Misalnya, emas diserahterimakan kemudian (satu hari setelah transaksi/dua hari setelah transaksi/sepekan setelah transaksi), maka itu dibolehkan sebagaimana regulasi atau otoritas terkait di Indonesia, serta Fatwa DSN MUI No 77/DSN-MUI/VI/2010 tentang Jual Beli Emas secara Tidak Tunai.
Maksudnya, saat transaksi antara rupiah dan emas itu di-treatment sebagai transaksi antara uang dengan barang, maka tidak ada syarat untuk diserahterimakan secara tunai di tempat transaksi karena transaksinya dikategorikan antara uang dengan barang. Lebih lugasnya bahwa jual-beli emas itu boleh dilakukan secara tidak tunai dan indent, tidak diharuskan “yadan biyadin”, tidak diharuskan serah terima fisik.
Kedua, tetapi karena pertanyaan seputar apakah diharuskan “yadan biyadin” dalam transaksi emas itu banyak sekali (selain pertanyaan di atas), maka ingin saya jelaskan:
(1) Jika mengikuti pendapat ulama yang mengategorikan emas sebagai alat bayar, maka bisa ditegaskan bahwa saat emas (yang diperjualbelikan) itu dikategorikan sebagai alat bayar, maka emas harus diserahterimakan secara tunai, tetapi tidak harus fisiknya (at-taqabudh haqiqi), dan boleh dengan serah terima non-fisik (at-taqabudh al-hukmi).
Maksudnya, jika emas tersebut dikategorikan sebagai alat bayar (jual beli-emas antara rupiah dengan emas dikategorikan transaksi antar barang-barang ribawi yang harus dilakukan secara tunai), maka sesungguhnya jual-beli emas dengan serah terima kemudian itu diperbolehkan selama telah beralih hak dan kewajiban termasuk risikonya sudah beralih ke pembeli.
Peralihan hak dan kewajiban beserta risikonya sebagai pertanda pembeli memiliki emas itu bisa dibuktikan dengan beberapa hal. Di antaranya dengan pengiriman atau penyerahan atau penandatangan dokumen yang menunjukkan kepemilikan pembeli atas emas tersebut.
Oleh karena itu, emas tersebut walaupun fisiknya belum diterima pembeli, tetapi dengan dokumen itu menunjukkan bahwa pembeli sudah memiliki emas tersebut.
(2) Di antara contohnya adalah jual-beli emas offline di toko atau tempat penjualan emas, di mana uang diserahterimakan secara tunai melalui transfer ataupun tunai. Begitu pula dengan emas yang diserahterimakan fisiknya kepada pembeli di tempat transaksi.
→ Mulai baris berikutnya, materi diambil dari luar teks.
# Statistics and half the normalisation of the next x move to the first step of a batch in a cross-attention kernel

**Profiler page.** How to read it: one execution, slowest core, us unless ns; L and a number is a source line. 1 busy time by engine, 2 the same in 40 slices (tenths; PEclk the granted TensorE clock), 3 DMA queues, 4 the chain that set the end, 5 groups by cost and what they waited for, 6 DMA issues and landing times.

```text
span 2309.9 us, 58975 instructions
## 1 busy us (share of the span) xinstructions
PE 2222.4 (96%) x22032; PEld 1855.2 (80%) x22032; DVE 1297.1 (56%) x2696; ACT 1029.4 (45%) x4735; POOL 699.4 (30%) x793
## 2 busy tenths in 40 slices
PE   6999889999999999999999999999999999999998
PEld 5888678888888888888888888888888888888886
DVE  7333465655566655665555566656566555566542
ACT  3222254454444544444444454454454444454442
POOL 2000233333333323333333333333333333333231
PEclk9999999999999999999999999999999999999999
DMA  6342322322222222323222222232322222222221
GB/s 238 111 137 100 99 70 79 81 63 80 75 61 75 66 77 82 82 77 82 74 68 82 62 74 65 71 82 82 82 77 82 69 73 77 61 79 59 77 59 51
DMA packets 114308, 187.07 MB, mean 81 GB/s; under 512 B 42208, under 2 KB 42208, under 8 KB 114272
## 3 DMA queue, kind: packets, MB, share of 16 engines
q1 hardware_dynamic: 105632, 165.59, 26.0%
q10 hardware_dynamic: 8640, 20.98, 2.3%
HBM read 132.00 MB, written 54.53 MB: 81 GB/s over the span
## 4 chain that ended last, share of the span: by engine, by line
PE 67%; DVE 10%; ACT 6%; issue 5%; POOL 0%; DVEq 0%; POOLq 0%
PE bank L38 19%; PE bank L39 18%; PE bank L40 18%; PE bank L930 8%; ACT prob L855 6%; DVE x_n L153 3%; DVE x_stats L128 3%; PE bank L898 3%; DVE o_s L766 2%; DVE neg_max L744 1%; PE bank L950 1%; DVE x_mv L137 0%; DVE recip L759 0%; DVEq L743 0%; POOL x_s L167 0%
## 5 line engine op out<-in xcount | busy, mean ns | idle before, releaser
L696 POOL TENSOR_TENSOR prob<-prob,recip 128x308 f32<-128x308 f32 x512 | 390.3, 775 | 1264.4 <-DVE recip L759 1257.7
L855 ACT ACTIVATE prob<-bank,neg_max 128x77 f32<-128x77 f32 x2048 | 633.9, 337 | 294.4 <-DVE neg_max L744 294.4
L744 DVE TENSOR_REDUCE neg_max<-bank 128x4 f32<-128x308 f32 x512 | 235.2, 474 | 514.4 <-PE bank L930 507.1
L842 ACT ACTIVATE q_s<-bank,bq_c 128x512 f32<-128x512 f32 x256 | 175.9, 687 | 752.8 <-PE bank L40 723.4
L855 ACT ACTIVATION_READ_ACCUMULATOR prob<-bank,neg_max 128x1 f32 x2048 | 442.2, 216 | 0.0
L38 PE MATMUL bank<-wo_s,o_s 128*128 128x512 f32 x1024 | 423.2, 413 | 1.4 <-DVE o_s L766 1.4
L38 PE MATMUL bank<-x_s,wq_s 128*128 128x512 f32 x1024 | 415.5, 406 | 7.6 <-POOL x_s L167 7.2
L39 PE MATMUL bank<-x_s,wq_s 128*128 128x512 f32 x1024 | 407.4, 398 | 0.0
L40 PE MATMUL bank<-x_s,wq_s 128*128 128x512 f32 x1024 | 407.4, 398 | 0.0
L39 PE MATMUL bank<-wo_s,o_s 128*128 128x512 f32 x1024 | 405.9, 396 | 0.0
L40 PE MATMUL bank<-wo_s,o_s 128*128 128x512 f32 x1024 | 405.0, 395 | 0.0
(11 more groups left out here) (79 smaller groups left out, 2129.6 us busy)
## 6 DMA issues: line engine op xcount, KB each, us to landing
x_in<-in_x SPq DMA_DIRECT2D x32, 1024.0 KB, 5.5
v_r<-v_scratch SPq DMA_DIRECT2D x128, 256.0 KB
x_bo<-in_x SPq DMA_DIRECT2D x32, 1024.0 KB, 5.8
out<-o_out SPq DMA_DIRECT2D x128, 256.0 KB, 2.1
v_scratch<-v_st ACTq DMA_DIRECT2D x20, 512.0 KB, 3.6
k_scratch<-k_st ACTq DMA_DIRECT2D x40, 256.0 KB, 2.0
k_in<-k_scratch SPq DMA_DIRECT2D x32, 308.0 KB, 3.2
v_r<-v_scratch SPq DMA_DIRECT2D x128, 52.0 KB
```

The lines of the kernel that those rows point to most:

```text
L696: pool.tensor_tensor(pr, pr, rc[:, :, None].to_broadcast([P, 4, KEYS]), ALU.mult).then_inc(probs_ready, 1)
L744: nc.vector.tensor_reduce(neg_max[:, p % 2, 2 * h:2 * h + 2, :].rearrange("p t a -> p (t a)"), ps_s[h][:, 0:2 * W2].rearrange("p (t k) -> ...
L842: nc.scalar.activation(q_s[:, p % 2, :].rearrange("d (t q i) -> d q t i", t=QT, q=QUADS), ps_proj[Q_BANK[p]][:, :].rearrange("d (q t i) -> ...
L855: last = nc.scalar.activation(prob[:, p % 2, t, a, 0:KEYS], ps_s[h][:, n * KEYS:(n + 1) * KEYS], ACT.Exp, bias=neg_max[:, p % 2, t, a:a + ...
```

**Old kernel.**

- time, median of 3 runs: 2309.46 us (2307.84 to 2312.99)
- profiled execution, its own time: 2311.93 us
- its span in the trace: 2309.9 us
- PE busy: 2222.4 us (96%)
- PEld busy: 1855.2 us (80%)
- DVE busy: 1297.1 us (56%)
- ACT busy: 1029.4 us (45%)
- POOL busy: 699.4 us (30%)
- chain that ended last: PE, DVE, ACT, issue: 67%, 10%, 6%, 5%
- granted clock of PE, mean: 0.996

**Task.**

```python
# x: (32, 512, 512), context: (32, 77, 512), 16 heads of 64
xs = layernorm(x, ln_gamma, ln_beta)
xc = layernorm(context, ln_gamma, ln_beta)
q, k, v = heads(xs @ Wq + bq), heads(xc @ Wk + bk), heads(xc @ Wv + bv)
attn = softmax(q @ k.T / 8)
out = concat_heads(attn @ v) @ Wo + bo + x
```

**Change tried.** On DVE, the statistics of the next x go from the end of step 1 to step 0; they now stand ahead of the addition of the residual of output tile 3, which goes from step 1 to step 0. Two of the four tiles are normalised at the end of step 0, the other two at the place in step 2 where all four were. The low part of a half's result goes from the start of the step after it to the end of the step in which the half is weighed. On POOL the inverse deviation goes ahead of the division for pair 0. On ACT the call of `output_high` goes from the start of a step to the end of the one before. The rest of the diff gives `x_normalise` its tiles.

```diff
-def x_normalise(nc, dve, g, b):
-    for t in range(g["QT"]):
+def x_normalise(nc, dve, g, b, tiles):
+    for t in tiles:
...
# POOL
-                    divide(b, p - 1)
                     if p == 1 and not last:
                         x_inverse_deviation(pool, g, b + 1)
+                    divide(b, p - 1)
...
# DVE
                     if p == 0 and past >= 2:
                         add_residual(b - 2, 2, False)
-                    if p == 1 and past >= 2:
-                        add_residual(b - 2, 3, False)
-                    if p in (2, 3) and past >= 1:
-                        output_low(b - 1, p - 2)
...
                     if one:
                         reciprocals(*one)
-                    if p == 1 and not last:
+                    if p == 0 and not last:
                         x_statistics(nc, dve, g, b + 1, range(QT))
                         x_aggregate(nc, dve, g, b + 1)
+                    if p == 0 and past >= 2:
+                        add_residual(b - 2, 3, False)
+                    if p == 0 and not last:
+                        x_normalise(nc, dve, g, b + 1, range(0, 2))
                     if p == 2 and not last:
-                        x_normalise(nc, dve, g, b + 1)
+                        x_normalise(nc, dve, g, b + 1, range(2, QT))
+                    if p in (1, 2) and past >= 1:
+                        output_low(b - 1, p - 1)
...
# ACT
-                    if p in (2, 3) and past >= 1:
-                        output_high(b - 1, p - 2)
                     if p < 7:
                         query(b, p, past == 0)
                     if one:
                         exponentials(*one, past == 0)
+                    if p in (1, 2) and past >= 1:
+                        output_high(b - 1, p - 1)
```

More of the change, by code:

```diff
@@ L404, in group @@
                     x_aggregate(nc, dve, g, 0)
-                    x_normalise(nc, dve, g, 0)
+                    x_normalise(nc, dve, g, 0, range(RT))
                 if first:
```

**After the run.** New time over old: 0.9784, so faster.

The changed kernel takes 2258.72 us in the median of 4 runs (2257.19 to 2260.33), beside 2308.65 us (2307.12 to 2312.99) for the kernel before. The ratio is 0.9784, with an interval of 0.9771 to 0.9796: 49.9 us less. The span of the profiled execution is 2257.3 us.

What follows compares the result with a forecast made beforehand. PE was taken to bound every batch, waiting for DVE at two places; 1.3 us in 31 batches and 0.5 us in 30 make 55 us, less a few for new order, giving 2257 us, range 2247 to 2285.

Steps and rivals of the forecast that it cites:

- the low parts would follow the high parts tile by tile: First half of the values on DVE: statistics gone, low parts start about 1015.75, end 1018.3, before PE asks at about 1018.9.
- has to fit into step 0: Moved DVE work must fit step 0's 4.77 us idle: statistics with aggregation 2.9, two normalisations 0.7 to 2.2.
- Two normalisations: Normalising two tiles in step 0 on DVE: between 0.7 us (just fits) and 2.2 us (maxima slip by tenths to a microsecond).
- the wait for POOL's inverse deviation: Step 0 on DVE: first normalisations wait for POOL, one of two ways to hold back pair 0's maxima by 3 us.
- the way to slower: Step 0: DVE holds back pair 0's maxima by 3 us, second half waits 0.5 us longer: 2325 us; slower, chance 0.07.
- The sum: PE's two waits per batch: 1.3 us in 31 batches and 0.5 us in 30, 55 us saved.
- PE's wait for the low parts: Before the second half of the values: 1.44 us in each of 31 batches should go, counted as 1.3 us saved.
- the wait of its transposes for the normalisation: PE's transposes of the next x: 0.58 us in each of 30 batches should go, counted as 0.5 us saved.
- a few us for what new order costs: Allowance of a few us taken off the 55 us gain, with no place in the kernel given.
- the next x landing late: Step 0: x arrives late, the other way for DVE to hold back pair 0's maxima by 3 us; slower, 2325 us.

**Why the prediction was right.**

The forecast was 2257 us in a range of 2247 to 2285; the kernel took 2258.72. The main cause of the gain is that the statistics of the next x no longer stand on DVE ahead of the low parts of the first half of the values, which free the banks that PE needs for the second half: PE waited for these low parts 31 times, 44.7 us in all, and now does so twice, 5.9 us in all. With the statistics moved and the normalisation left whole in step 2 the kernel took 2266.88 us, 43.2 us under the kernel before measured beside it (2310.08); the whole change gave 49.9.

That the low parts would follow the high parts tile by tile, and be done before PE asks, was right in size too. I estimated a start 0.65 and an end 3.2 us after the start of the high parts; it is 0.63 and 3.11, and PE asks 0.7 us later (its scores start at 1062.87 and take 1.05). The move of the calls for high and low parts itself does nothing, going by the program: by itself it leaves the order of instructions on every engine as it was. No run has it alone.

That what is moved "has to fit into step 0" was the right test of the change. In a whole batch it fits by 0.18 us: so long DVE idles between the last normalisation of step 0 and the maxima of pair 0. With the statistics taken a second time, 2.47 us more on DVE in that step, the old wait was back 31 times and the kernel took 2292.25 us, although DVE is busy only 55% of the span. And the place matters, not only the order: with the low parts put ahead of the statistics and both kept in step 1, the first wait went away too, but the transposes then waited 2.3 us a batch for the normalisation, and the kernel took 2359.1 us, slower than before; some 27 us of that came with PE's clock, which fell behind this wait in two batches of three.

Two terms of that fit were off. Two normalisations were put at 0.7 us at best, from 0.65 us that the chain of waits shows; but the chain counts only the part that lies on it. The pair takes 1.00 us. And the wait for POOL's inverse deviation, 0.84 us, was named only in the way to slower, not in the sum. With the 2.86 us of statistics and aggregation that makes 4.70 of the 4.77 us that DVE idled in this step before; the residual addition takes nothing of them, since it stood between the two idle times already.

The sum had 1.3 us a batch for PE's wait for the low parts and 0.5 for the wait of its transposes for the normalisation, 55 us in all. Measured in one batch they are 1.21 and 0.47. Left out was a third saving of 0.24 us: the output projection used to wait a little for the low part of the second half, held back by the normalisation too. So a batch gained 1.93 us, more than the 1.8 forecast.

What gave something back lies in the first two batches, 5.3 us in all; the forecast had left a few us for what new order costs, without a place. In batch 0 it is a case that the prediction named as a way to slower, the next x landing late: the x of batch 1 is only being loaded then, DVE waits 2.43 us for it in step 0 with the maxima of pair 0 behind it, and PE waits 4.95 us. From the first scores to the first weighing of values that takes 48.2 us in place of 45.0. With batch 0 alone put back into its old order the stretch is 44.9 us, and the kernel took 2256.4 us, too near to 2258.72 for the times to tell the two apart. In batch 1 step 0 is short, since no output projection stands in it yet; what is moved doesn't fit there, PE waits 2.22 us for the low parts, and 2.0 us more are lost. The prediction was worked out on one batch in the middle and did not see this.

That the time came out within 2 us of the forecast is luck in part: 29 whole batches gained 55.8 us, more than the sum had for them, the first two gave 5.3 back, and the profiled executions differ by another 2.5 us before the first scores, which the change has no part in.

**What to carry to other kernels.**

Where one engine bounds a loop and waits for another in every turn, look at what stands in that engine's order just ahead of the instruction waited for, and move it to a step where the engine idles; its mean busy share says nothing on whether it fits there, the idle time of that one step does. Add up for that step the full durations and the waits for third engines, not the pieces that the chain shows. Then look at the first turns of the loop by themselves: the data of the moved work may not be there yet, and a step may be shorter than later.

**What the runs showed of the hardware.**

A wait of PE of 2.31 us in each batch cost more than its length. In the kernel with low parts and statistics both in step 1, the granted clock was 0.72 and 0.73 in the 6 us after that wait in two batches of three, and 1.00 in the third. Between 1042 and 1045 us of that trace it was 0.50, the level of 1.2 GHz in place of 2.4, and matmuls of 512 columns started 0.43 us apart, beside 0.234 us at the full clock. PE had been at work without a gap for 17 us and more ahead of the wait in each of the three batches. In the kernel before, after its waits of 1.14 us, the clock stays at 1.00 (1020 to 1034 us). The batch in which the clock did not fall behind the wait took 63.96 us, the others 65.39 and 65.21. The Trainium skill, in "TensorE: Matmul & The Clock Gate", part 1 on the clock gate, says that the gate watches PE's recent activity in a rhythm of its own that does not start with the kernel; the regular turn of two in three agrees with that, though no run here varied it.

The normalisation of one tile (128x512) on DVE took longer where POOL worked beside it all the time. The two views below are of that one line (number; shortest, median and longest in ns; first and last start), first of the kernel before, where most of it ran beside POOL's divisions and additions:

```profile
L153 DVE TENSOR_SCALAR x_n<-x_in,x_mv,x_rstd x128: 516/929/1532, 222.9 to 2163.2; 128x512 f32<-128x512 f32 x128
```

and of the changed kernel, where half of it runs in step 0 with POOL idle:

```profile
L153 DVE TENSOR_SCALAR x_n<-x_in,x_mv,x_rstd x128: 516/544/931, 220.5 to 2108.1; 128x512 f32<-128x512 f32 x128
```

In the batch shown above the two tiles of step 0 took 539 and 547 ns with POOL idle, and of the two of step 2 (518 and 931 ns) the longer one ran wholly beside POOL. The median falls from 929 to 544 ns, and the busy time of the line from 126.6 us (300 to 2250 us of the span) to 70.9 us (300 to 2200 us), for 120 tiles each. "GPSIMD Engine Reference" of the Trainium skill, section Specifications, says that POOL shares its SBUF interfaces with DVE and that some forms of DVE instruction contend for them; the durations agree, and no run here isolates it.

Jual-beli emas secara online atau digital, di mana uang diserahterimakan secara tunai, melalui transfer ataupun tunai. Selanjutnya emas dikirim fisiknya kepada pembeli dua hari kemudian, tetapi dokumen kepemilikan itu telah dialihkan atau diberikan pada saat transaksi.
Ketiga, kesimpulan tersebut didasarkan pada tuntunan dan dalil: (1) Hadis Rasulullah SAW dari ‘Ubadah bin ash-Shamit; “(Jual-beli) emas dengan emas, perak dengan perak, gandum dengan gandum, sya’ir dengan sya’ir, kurma dengan kurma, dan garam dengan garam (dengan syarat harus) sama dan sejenis serta secara tunai. Jika jenisnya berbeda, juallah sekehendakmu jika dilakukan secara tunai.” (HR Muslim).
Ungkapan “yadan biyadin” dalam hadis itu maknanya adalah taqabudh atau serah terima sebagai bukti adanya perpindahan kepemilikan.
(2) Jika merujuk kepada otoritas fatwa seperti Standar Syariah Internasional AAOIFI, lembaga fikih OKI dan juga Dewan Syariah Nasional MUI; serah terima sebagai bukti perpindahan kepemilikan itu bisa dalam bentuk serah terima fisik atau serah terima non-fisik, keduanya sah.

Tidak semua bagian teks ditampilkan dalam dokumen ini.